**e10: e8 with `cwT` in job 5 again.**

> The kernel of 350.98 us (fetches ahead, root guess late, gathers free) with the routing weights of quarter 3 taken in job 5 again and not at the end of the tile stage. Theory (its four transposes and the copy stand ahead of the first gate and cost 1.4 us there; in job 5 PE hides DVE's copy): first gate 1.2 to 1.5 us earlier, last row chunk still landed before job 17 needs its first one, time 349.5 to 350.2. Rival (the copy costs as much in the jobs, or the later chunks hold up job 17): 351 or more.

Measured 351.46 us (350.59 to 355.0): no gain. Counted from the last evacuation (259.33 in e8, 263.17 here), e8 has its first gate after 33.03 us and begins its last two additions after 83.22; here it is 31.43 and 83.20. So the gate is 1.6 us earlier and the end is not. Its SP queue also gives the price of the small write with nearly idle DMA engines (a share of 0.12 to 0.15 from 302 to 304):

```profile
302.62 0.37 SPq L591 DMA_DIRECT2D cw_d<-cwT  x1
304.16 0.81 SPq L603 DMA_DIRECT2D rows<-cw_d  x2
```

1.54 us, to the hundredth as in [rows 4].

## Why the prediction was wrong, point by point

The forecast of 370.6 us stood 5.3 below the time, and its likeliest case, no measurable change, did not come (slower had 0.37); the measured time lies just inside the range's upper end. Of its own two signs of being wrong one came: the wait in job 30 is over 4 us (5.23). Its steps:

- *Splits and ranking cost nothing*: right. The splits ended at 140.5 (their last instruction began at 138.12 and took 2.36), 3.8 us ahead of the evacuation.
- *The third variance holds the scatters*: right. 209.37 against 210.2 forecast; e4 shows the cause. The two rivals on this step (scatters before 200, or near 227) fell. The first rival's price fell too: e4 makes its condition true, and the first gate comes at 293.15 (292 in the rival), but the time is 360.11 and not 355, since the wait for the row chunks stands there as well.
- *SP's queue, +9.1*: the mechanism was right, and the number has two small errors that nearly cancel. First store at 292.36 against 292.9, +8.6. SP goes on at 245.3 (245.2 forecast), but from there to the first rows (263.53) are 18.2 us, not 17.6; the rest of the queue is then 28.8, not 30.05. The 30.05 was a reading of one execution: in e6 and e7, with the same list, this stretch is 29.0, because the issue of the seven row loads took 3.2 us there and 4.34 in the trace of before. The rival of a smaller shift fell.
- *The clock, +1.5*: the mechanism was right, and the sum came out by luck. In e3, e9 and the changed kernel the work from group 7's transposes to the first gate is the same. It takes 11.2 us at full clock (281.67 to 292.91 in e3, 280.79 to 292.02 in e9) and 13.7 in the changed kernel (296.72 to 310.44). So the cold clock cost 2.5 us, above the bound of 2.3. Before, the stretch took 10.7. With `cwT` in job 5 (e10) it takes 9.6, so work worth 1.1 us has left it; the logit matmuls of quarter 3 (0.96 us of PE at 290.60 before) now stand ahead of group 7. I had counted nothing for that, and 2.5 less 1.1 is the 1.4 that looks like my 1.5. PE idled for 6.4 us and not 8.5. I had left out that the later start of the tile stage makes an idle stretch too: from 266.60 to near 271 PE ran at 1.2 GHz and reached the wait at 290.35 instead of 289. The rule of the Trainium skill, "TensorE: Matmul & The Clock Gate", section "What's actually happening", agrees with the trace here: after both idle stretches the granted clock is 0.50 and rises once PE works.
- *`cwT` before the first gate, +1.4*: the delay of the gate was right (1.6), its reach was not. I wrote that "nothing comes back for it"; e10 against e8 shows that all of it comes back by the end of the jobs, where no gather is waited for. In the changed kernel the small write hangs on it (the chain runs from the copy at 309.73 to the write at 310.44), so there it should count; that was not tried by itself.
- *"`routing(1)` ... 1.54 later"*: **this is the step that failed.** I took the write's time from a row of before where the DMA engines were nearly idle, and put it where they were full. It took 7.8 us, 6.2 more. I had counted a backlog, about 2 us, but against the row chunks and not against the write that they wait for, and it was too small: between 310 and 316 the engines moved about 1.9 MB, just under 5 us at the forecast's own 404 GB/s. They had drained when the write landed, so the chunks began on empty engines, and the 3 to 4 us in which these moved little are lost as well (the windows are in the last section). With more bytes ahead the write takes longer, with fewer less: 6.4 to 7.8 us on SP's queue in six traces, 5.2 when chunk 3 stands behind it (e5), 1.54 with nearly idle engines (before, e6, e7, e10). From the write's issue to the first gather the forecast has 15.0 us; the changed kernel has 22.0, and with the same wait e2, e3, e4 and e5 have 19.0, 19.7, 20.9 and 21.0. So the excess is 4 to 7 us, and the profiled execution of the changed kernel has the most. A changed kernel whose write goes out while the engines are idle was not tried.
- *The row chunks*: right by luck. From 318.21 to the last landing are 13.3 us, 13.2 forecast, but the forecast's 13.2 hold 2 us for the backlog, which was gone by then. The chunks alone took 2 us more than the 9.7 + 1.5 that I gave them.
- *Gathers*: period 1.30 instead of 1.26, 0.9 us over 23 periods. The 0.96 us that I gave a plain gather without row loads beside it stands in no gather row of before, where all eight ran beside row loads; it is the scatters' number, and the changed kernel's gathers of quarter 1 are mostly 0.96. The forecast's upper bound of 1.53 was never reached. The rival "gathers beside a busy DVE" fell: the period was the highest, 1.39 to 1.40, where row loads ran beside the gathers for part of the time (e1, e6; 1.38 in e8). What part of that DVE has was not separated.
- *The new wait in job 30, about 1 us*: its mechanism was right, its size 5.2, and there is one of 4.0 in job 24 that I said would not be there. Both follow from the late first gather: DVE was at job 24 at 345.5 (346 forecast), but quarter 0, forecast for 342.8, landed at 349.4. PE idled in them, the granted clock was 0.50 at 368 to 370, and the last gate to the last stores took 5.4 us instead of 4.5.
========================
WHAT IS BEING ASKED
Every entry shown above should be written out again without a single difference.

EXPECTED ANSWER
**e10: e8 with `cwT` in job 5 again.**

> The kernel of 350.98 us (fetches ahead, root guess late, gathers free) with the routing weights of quarter 3 taken in job 5 again and not at the end of the tile stage. Theory (its four transposes and the copy stand ahead of the first gate and cost 1.4 us there; in job 5 PE hides DVE's copy): first gate 1.2 to 1.5 us earlier, last row chunk still landed before job 17 needs its first one, time 349.5 to 350.2. Rival (the copy costs as much in the jobs, or the later chunks hold up job 17): 351 or more.

Measured 351.46 us (350.59 to 355.0): no gain. Counted from the last evacuation (259.33 in e8, 263.17 here), e8 has its first gate after 33.03 us and begins its last two additions after 83.22; here it is 31.43 and 83.20. So the gate is 1.6 us earlier and the end is not. Its SP queue also gives the price of the small write with nearly idle DMA engines (a share of 0.12 to 0.15 from 302 to 304):

```profile
302.62 0.37 SPq L591 DMA_DIRECT2D cw_d<-cwT  x1
304.16 0.81 SPq L603 DMA_DIRECT2D rows<-cw_d  x2
```

1.54 us, to the hundredth as in [rows 4].

## Why the prediction was wrong, point by point

The forecast of 370.6 us stood 5.3 below the time, and its likeliest case, no measurable change, did not come (slower had 0.37); the measured time lies just inside the range's upper end. Of its own two signs of being wrong one came: the wait in job 30 is over 4 us (5.23). Its steps:

- *Splits and ranking cost nothing*: right. The splits ended at 140.5 (their last instruction began at 138.12 and took 2.36), 3.8 us ahead of the evacuation.
- *The third variance holds the scatters*: right. 209.37 against 210.2 forecast; e4 shows the cause. The two rivals on this step (scatters before 200, or near 227) fell. The first rival's price fell too: e4 makes its condition true, and the first gate comes at 293.15 (292 in the rival), but the time is 360.11 and not 355, since the wait for the row chunks stands there as well.
- *SP's queue, +9.1*: the mechanism was right, and the number has two small errors that nearly cancel. First store at 292.36 against 292.9, +8.6. SP goes on at 245.3 (245.2 forecast), but from there to the first rows (263.53) are 18.2 us, not 17.6; the rest of the queue is then 28.8, not 30.05. The 30.05 was a reading of one execution: in e6 and e7, with the same list, this stretch is 29.0, because the issue of the seven row loads took 3.2 us there and 4.34 in the trace of before. The rival of a smaller shift fell.
- *The clock, +1.5*: the mechanism was right, and the sum came out by luck. In e3, e9 and the changed kernel the work from group 7's transposes to the first gate is the same. It takes 11.2 us at full clock (281.67 to 292.91 in e3, 280.79 to 292.02 in e9) and 13.7 in the changed kernel (296.72 to 310.44). So the cold clock cost 2.5 us, above the bound of 2.3. Before, the stretch took 10.7. With `cwT` in job 5 (e10) it takes 9.6, so work worth 1.1 us has left it; the logit matmuls of quarter 3 (0.96 us of PE at 290.60 before) now stand ahead of group 7. I had counted nothing for that, and 2.5 less 1.1 is the 1.4 that looks like my 1.5. PE idled for 6.4 us and not 8.5. I had left out that the later start of the tile stage makes an idle stretch too: from 266.60 to near 271 PE ran at 1.2 GHz and reached the wait at 290.35 instead of 289. The rule of the Trainium skill, "TensorE: Matmul & The Clock Gate", section "What's actually happening", agrees with the trace here: after both idle stretches the granted clock is 0.50 and rises once PE works.
- *`cwT` before the first gate, +1.4*: the delay of the gate was right (1.6), its reach was not. I wrote that "nothing comes back for it"; e10 against e8 shows that all of it comes back by the end of the jobs, where no gather is waited for. In the changed kernel the small write hangs on it (the chain runs from the copy at 309.73 to the write at 310.44), so there it should count; that was not tried by itself.
- *"`routing(1)` ... 1.54 later"*: **this is the step that failed.** I took the write's time from a row of before where the DMA engines were nearly idle, and put it where they were full. It took 7.8 us, 6.2 more. I had counted a backlog, about 2 us, but against the row chunks and not against the write that they wait for, and it was too small: between 310 and 316 the engines moved about 1.9 MB, just under 5 us at the forecast's own 404 GB/s. They had drained when the write landed, so the chunks began on empty engines, and the 3 to 4 us in which these moved little are lost as well (the windows are in the last section). With more bytes ahead the write takes longer, with fewer less: 6.4 to 7.8 us on SP's queue in six traces, 5.2 when chunk 3 stands behind it (e5), 1.54 with nearly idle engines (before, e6, e7, e10). From the write's issue to the first gather the forecast has 15.0 us; the changed kernel has 22.0, and with the same wait e2, e3, e4 and e5 have 19.0, 19.7, 20.9 and 21.0. So the excess is 4 to 7 us, and the profiled execution of the changed kernel has the most. A changed kernel whose write goes out while the engines are idle was not tried.
- *The row chunks*: right by luck. From 318.21 to the last landing are 13.3 us, 13.2 forecast, but the forecast's 13.2 hold 2 us for the backlog, which was gone by then. The chunks alone took 2 us more than the 9.7 + 1.5 that I gave them.
- *Gathers*: period 1.30 instead of 1.26, 0.9 us over 23 periods. The 0.96 us that I gave a plain gather without row loads beside it stands in no gather row of before, where all eight ran beside row loads; it is the scatters' number, and the changed kernel's gathers of quarter 1 are mostly 0.96. The forecast's upper bound of 1.53 was never reached. The rival "gathers beside a busy DVE" fell: the period was the highest, 1.39 to 1.40, where row loads ran beside the gathers for part of the time (e1, e6; 1.38 in e8). What part of that DVE has was not separated.
- *The new wait in job 30, about 1 us*: its mechanism was right, its size 5.2, and there is one of 4.0 in job 24 that I said would not be there. Both follow from the late first gather: DVE was at job 24 at 345.5 (346 forecast), but quarter 0, forecast for 342.8, landed at 349.4. PE idled in them, the granted clock was 0.50 at 368 to 370, and the last gate to the last stores took 5.4 us instead of 4.5.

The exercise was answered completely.